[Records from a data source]
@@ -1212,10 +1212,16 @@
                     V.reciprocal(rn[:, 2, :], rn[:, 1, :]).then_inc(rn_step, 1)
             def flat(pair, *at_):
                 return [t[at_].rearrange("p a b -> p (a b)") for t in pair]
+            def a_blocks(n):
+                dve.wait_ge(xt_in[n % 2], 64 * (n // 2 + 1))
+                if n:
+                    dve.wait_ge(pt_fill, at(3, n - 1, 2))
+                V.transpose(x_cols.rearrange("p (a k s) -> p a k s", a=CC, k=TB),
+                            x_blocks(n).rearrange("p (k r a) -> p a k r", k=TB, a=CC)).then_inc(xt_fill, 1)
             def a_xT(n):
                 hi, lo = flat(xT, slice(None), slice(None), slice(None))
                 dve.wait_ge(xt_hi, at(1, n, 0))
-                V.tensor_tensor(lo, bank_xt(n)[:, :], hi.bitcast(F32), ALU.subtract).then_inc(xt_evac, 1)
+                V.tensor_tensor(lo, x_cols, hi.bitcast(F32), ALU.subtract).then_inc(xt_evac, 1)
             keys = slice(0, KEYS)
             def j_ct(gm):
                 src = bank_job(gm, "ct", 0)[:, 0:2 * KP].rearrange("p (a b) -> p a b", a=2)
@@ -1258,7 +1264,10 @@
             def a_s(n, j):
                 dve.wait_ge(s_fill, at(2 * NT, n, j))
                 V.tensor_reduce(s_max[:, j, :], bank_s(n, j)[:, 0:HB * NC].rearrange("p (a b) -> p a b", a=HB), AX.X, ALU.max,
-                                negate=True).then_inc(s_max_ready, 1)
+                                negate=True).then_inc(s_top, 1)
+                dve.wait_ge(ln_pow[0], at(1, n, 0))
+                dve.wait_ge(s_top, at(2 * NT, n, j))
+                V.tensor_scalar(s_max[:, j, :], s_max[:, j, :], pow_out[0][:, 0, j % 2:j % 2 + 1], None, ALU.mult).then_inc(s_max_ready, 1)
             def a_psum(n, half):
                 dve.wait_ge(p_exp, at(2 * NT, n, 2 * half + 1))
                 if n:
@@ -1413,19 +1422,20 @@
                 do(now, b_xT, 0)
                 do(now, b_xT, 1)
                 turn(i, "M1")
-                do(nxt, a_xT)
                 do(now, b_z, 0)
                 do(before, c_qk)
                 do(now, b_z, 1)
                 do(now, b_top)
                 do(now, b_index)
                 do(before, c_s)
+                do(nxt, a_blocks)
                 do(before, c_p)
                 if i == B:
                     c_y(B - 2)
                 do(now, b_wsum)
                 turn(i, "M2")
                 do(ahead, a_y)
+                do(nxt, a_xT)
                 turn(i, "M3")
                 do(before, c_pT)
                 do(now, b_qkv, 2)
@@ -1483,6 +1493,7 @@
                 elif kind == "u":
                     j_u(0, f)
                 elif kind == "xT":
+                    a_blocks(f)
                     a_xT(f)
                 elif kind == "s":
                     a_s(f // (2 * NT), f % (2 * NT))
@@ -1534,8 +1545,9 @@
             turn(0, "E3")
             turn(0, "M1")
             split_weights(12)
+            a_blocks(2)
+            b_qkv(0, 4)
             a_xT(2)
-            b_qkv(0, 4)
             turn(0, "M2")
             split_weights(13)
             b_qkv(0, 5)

### EXERCISE AIM
Whatever appears in the data above should be set down again exactly.

### REPLY TO THE EXERCISE
@@ -1212,10 +1212,16 @@
                     V.reciprocal(rn[:, 2, :], rn[:, 1, :]).then_inc(rn_step, 1)
             def flat(pair, *at_):
                 return [t[at_].rearrange("p a b -> p (a b)") for t in pair]
+            def a_blocks(n):
+                dve.wait_ge(xt_in[n % 2], 64 * (n // 2 + 1))
+                if n:
+                    dve.wait_ge(pt_fill, at(3, n - 1, 2))
+                V.transpose(x_cols.rearrange("p (a k s) -> p a k s", a=CC, k=TB),
+                            x_blocks(n).rearrange("p (k r a) -> p a k r", k=TB, a=CC)).then_inc(xt_fill, 1)
             def a_xT(n):
                 hi, lo = flat(xT, slice(None), slice(None), slice(None))
                 dve.wait_ge(xt_hi, at(1, n, 0))
-                V.tensor_tensor(lo, bank_xt(n)[:, :], hi.bitcast(F32), ALU.subtract).then_inc(xt_evac, 1)
+                V.tensor_tensor(lo, x_cols, hi.bitcast(F32), ALU.subtract).then_inc(xt_evac, 1)
             keys = slice(0, KEYS)
             def j_ct(gm):
                 src = bank_job(gm, "ct", 0)[:, 0:2 * KP].rearrange("p (a b) -> p a b", a=2)
@@ -1258,7 +1264,10 @@
             def a_s(n, j):
                 dve.wait_ge(s_fill, at(2 * NT, n, j))
                 V.tensor_reduce(s_max[:, j, :], bank_s(n, j)[:, 0:HB * NC].rearrange("p (a b) -> p a b", a=HB), AX.X, ALU.max,
-                                negate=True).then_inc(s_max_ready, 1)
+                                negate=True).then_inc(s_top, 1)
+                dve.wait_ge(ln_pow[0], at(1, n, 0))
+                dve.wait_ge(s_top, at(2 * NT, n, j))
+                V.tensor_scalar(s_max[:, j, :], s_max[:, j, :], pow_out[0][:, 0, j % 2:j % 2 + 1], None, ALU.mult).then_inc(s_max_ready, 1)
             def a_psum(n, half):
                 dve.wait_ge(p_exp, at(2 * NT, n, 2 * half + 1))
                 if n:
@@ -1413,19 +1422,20 @@
                 do(now, b_xT, 0)
                 do(now, b_xT, 1)
                 turn(i, "M1")
-                do(nxt, a_xT)
                 do(now, b_z, 0)
                 do(before, c_qk)
                 do(now, b_z, 1)
                 do(now, b_top)
                 do(now, b_index)
                 do(before, c_s)
+                do(nxt, a_blocks)
                 do(before, c_p)
                 if i == B:
                     c_y(B - 2)
                 do(now, b_wsum)
                 turn(i, "M2")
                 do(ahead, a_y)
+                do(nxt, a_xT)
                 turn(i, "M3")
                 do(before, c_pT)
                 do(now, b_qkv, 2)
@@ -1483,6 +1493,7 @@
                 elif kind == "u":
                     j_u(0, f)
                 elif kind == "xT":
+                    a_blocks(f)
                     a_xT(f)
                 elif kind == "s":
                     a_s(f // (2 * NT), f % (2 * NT))
@@ -1534,8 +1545,9 @@
             turn(0, "E3")
             turn(0, "M1")
             split_weights(12)
+            a_blocks(2)
+            b_qkv(0, 4)
             a_xT(2)
-            b_qkv(0, 4)
             turn(0, "M2")
             split_weights(13)
             b_qkv(0, 5)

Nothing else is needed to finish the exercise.